• Task objective
The job is to find each line in the entries holding the string "held" and copy that line.
[Provided information — start]
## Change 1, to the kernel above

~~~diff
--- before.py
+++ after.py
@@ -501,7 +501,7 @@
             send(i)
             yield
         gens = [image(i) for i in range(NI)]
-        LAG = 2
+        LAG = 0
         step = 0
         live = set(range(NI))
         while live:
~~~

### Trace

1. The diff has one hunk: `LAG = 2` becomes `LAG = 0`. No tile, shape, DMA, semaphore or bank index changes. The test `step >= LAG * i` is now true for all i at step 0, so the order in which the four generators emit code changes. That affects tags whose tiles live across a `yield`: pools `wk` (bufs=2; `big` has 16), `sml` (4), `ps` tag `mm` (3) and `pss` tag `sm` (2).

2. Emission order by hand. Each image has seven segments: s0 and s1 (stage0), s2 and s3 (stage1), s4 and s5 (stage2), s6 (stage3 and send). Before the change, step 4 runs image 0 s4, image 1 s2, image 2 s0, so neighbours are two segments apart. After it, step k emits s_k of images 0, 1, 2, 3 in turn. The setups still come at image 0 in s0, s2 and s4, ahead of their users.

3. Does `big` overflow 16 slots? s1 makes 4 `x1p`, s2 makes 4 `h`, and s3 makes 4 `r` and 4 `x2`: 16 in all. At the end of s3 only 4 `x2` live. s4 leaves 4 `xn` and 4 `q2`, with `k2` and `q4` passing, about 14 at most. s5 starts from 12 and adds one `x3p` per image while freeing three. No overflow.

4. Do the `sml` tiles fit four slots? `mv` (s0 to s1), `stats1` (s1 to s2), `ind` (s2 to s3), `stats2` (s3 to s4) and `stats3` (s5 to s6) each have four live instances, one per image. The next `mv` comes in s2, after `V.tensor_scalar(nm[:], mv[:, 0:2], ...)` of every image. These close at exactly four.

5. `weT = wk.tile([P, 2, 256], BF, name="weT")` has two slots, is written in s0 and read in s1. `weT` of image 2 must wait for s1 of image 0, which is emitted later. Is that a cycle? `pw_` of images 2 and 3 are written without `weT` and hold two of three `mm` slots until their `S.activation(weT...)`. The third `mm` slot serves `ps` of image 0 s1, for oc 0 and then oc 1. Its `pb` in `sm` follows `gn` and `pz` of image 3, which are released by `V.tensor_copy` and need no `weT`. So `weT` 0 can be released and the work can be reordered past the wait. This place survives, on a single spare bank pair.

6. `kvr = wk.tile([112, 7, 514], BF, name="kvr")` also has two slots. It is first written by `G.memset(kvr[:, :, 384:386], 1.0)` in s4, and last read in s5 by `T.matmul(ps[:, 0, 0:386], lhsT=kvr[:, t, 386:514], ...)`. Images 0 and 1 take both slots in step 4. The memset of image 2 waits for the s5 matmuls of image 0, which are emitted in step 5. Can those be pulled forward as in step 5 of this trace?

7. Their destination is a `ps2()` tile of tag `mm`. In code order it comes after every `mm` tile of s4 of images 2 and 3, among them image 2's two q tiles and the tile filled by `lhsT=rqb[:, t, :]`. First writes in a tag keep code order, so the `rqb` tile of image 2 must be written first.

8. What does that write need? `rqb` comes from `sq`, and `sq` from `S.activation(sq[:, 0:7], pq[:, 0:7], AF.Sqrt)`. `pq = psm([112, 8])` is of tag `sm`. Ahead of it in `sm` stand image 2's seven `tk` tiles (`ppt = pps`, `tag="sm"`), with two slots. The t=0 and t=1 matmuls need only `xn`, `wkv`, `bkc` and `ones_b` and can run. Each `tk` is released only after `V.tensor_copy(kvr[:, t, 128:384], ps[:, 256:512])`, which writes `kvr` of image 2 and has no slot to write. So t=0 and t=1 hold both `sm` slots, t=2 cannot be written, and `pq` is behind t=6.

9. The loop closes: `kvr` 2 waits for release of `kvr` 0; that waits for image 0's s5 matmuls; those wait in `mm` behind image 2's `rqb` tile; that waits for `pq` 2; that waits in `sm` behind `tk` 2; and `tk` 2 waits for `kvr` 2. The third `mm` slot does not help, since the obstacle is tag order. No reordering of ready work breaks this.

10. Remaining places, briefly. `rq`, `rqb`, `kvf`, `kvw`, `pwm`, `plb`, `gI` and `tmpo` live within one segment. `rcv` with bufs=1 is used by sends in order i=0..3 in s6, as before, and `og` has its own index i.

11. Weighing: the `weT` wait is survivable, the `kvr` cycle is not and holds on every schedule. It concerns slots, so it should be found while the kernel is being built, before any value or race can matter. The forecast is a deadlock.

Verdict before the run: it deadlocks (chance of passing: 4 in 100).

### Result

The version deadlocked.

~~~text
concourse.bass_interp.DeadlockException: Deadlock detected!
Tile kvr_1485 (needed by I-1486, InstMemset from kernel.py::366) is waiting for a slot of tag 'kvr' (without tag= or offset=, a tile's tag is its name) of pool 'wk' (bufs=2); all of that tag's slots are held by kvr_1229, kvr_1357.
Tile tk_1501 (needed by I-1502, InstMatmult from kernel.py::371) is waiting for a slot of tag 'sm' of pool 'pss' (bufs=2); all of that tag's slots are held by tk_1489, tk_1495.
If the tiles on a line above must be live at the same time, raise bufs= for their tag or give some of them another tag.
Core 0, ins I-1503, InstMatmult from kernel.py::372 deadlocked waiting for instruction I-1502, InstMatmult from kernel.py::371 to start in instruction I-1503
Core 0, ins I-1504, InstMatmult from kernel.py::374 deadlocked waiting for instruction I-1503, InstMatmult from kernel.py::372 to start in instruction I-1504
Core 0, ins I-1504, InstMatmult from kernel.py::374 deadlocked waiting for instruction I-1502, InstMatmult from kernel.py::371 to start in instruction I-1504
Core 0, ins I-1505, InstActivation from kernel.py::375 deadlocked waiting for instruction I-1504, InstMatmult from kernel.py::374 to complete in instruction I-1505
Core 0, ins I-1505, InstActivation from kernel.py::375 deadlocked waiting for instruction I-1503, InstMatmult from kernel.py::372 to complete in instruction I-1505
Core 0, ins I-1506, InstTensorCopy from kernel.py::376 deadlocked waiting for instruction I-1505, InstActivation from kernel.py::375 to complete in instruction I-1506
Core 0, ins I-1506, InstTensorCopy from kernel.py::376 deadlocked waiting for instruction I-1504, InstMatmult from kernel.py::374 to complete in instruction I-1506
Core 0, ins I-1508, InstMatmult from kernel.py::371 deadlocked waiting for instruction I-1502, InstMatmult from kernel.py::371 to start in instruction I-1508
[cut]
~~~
[Provided information — finish]
• Reply
Tile kvr_1485 (needed by I-1486, InstMemset from kernel.py::366) is waiting for a slot of tag 'kvr' (without tag= or offset=, a tile's tag is its name) of pool 'wk' (bufs=2); all of that tag's slots are held by kvr_1229, kvr_1357.
Tile tk_1501 (needed by I-1502, InstMatmult from kernel.py::371) is waiting for a slot of tag 'sm' of pool 'pss' (bufs=2); all of that tag's slots are held by tk_1489, tk_1495.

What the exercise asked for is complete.